Klimawandel für das Leben schaffen

Ja zum Menschen von Anfang an.

Klimawandel für das Leben schaffen
Ja zum Menschen von Anfang an.

Liebe Freunde des Lebensrechts,

ein Klimawandel im Lebensrecht: Diese Begriffsanregung von Elisa Ahrens, der Geschäftsführerin der Stiftung Ja zum Leben aus der letzten Sendung Perspektive Leben bei EWTN (siehe unten) greifen wir gerne auf, denn das ist es, was wir brauchen.

Die neue republikanische Regierung in den USA sieht das offenbar auch so. In den neun Tagen seit Regierungsbeginn wurden unter anderem 23 Menschen begnadigt und aus der Gefängnishaft entlassen, die nichts anderes getan hatten, als öffentlich für das Lebensrecht einzutreten und aufzutreten. Außerdem wurden finanzielle Mittel für die Abtreibungsorganisation Planned Parenthood gestrichen und es werden Entwicklungshilfegelder daraufhin geprüft, ob sie wirklich für humanitäre Zwecke verwendet oder zum Beispiel für Abtreibungspropaganda und -programme zweckentfremdet werden. 

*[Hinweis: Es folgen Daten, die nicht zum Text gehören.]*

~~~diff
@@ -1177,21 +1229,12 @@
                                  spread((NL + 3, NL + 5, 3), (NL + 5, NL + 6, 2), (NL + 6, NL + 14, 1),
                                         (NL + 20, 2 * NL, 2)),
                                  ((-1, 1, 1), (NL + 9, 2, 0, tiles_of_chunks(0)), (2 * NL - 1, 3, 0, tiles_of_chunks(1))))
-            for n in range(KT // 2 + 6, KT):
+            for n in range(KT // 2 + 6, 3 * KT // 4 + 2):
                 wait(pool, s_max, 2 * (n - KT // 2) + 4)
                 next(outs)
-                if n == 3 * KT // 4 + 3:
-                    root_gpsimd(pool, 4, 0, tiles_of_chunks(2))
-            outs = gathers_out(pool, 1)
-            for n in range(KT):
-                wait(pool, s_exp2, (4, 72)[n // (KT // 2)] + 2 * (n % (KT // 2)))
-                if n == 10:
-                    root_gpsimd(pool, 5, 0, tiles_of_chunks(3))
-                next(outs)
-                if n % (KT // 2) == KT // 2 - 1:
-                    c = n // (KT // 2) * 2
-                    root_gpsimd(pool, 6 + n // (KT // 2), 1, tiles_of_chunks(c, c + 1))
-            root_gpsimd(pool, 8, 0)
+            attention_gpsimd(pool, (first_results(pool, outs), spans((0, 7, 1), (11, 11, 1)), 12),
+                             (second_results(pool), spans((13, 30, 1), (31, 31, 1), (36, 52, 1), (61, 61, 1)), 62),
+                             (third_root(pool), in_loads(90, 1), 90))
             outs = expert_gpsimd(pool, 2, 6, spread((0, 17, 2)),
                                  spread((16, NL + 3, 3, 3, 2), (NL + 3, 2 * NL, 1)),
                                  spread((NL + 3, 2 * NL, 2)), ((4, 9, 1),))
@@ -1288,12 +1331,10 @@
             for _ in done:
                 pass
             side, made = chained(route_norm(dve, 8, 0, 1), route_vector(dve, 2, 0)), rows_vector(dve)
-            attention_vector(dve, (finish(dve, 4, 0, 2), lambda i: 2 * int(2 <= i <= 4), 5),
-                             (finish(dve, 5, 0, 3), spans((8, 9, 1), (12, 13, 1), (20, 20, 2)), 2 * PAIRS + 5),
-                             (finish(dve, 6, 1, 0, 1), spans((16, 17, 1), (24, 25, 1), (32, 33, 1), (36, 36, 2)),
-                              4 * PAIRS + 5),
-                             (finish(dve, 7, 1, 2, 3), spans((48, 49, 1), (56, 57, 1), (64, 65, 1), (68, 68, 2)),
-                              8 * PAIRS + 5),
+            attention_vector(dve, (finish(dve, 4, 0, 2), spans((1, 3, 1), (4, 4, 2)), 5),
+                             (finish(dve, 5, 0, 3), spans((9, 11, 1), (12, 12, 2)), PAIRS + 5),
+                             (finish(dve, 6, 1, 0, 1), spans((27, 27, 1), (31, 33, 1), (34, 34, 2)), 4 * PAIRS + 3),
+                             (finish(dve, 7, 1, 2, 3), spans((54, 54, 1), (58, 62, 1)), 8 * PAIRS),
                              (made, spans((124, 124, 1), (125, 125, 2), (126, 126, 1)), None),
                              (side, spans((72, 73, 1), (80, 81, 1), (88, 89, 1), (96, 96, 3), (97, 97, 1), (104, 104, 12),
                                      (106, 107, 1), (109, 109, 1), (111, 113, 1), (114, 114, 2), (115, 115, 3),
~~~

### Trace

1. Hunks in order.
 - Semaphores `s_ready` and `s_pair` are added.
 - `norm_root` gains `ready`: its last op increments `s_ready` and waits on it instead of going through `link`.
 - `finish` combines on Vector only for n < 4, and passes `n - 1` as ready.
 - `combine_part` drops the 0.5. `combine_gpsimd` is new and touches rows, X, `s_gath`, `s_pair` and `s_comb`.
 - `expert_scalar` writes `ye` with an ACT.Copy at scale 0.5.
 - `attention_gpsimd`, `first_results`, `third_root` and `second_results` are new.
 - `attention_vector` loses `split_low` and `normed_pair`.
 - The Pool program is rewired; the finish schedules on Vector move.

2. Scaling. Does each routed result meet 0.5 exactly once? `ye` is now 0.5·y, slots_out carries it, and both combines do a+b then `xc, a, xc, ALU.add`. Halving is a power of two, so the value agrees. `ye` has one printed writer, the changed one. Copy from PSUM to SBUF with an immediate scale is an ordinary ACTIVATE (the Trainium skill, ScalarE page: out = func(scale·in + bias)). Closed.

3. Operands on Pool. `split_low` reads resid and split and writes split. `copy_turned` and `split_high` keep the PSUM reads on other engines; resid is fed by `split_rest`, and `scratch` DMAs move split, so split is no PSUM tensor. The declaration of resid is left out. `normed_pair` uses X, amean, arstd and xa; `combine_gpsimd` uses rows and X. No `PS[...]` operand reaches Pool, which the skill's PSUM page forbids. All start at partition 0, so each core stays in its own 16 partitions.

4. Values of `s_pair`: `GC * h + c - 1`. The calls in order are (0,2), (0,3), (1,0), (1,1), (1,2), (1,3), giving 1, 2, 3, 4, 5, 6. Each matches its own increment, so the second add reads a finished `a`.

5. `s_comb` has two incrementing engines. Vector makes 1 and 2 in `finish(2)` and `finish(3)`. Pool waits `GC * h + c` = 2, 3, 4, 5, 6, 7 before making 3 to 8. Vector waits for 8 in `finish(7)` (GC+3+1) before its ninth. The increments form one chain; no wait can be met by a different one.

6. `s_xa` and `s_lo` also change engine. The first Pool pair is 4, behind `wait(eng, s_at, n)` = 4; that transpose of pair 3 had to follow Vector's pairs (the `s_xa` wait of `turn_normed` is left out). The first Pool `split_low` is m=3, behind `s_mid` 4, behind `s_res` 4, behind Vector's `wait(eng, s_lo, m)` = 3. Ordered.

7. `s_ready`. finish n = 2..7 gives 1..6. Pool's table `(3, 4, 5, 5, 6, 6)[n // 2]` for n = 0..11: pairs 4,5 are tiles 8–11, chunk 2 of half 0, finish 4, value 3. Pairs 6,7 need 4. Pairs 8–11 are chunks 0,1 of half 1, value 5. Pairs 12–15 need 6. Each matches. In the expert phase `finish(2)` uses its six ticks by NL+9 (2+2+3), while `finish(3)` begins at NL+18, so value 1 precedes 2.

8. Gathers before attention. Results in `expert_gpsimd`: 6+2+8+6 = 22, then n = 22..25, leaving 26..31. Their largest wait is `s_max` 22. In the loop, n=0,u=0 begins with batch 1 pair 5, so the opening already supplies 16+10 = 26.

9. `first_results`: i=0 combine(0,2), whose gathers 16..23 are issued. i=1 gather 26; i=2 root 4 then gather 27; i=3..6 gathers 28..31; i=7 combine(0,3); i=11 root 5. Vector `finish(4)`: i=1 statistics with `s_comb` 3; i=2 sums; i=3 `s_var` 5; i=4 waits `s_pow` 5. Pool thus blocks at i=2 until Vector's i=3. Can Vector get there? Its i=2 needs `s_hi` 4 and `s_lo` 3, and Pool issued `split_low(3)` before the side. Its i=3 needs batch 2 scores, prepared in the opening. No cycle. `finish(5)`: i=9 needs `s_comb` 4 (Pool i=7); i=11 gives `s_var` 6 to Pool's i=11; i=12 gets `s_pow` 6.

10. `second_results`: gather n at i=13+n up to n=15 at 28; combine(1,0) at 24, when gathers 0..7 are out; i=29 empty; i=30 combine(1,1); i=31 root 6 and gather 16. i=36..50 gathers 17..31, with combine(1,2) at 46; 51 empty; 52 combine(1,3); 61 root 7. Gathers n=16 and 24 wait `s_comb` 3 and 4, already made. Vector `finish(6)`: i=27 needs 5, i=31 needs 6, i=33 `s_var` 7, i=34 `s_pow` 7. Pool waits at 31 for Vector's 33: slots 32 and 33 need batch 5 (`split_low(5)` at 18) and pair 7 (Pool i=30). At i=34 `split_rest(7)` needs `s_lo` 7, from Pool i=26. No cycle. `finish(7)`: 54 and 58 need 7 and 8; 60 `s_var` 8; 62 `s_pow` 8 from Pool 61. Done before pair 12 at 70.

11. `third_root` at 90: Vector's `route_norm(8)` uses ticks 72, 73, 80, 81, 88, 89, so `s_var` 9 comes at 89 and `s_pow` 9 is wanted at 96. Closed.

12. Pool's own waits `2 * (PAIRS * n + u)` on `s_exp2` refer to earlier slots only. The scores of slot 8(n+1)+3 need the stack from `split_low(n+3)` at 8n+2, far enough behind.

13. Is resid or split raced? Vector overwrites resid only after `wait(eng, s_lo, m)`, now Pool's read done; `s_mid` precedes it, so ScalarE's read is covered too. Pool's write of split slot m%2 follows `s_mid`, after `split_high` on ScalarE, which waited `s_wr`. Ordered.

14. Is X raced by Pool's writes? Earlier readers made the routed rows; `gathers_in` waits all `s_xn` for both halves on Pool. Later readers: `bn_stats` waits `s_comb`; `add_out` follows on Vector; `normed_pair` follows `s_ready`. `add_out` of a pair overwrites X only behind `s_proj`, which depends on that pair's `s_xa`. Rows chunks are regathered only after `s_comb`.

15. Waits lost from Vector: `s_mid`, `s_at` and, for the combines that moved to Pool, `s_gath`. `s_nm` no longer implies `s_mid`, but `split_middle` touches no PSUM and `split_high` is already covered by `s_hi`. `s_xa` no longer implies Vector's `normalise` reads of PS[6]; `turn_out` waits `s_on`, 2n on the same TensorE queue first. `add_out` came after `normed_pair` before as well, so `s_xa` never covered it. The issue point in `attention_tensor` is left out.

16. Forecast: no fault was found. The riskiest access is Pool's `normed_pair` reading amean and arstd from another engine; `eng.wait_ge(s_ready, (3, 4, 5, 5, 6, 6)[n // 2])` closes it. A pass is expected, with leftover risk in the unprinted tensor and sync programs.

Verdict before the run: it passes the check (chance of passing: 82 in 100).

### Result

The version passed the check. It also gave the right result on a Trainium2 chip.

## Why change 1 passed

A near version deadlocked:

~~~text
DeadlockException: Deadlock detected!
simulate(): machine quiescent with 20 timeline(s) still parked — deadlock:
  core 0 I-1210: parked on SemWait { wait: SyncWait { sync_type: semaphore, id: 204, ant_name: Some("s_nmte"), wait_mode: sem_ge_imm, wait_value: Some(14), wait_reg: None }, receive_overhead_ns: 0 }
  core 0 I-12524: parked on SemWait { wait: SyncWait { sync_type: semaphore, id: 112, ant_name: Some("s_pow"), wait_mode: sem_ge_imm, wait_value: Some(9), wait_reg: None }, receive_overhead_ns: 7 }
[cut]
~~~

Im Gesundheitsausschuss des Deutschen Bundestages findet heute eine Anhörung zum Thema Widerspruchsregelung bei der Organspende statt. Möglicherweise wird die Änderung von der aktuellen Entscheidungsregelung (man entscheidet sich bewusst dazu, Organspender zu sein) zur Widerspruchsregelung (jeder ist automatisch Organspender, außer er entscheidet sich bewusst dagegen) noch in den letzten beiden Bundestagssitzungen am 10. und 11. Februar angestrebt. Einen thematisch vertiefenden Artikel zur gängigen Hirntoddefinition finden Sie in diesem Newsletter. 

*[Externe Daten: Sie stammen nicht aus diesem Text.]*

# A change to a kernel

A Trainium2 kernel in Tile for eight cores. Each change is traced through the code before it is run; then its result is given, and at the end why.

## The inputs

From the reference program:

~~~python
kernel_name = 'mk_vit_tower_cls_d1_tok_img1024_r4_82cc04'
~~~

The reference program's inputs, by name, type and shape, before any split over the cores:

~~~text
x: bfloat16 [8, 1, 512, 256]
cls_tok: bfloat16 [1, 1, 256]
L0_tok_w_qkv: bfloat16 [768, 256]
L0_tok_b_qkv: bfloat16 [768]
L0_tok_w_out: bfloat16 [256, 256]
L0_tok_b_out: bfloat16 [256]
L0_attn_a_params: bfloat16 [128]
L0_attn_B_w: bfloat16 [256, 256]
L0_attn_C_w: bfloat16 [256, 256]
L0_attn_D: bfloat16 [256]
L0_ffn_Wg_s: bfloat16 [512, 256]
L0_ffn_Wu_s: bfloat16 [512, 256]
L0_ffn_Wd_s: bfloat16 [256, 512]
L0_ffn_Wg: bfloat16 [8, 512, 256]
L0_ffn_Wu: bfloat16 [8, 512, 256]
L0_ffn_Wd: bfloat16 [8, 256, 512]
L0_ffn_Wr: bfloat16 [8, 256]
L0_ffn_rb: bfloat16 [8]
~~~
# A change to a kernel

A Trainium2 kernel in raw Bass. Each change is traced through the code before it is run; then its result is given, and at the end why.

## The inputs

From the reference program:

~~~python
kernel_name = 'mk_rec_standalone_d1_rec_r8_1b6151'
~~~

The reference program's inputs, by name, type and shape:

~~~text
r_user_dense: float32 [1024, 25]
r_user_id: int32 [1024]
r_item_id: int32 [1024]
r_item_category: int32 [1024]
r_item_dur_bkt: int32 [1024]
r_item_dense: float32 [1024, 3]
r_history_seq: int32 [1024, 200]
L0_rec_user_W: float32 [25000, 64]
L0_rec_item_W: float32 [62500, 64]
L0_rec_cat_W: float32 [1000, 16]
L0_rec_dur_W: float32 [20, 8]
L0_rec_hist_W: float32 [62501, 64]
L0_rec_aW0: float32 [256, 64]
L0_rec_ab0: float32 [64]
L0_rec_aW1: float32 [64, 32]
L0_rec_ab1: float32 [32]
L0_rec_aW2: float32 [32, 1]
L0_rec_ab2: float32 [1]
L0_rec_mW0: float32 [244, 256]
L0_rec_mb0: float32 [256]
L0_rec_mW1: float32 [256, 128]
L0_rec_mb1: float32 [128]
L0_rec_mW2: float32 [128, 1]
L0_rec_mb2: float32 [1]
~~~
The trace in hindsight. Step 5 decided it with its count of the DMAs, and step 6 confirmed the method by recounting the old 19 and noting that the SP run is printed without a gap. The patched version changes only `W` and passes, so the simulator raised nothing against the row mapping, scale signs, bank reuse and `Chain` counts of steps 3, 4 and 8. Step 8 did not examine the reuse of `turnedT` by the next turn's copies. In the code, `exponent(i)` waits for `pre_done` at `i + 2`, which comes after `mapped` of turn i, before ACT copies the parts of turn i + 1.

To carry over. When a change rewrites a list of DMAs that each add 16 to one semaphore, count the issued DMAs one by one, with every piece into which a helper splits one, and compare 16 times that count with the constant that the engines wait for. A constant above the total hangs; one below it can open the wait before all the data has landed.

Die Organspende und der Hirntod sind, ebenso wie alle anderen relevanten Bereiche des Lebensrechts, auch Thema bei unserem II. Leben.Würde-Kongress, den wir gemeinsam mit dem Schönblick und idea als Veranstalter vom 09.-11.05.2025 durchführen. Der Kongress dient der Fortbildung und Diskussion, der Vernetzung und der Präsentation von Vereinen und Initiativen. Dazu laden wir herzlich ein!

Und nicht zu vergessen: Am Samstag, dem 20. September, findet in Berlin und zeitgleich in Köln unser nächster Marsch für das Leben statt.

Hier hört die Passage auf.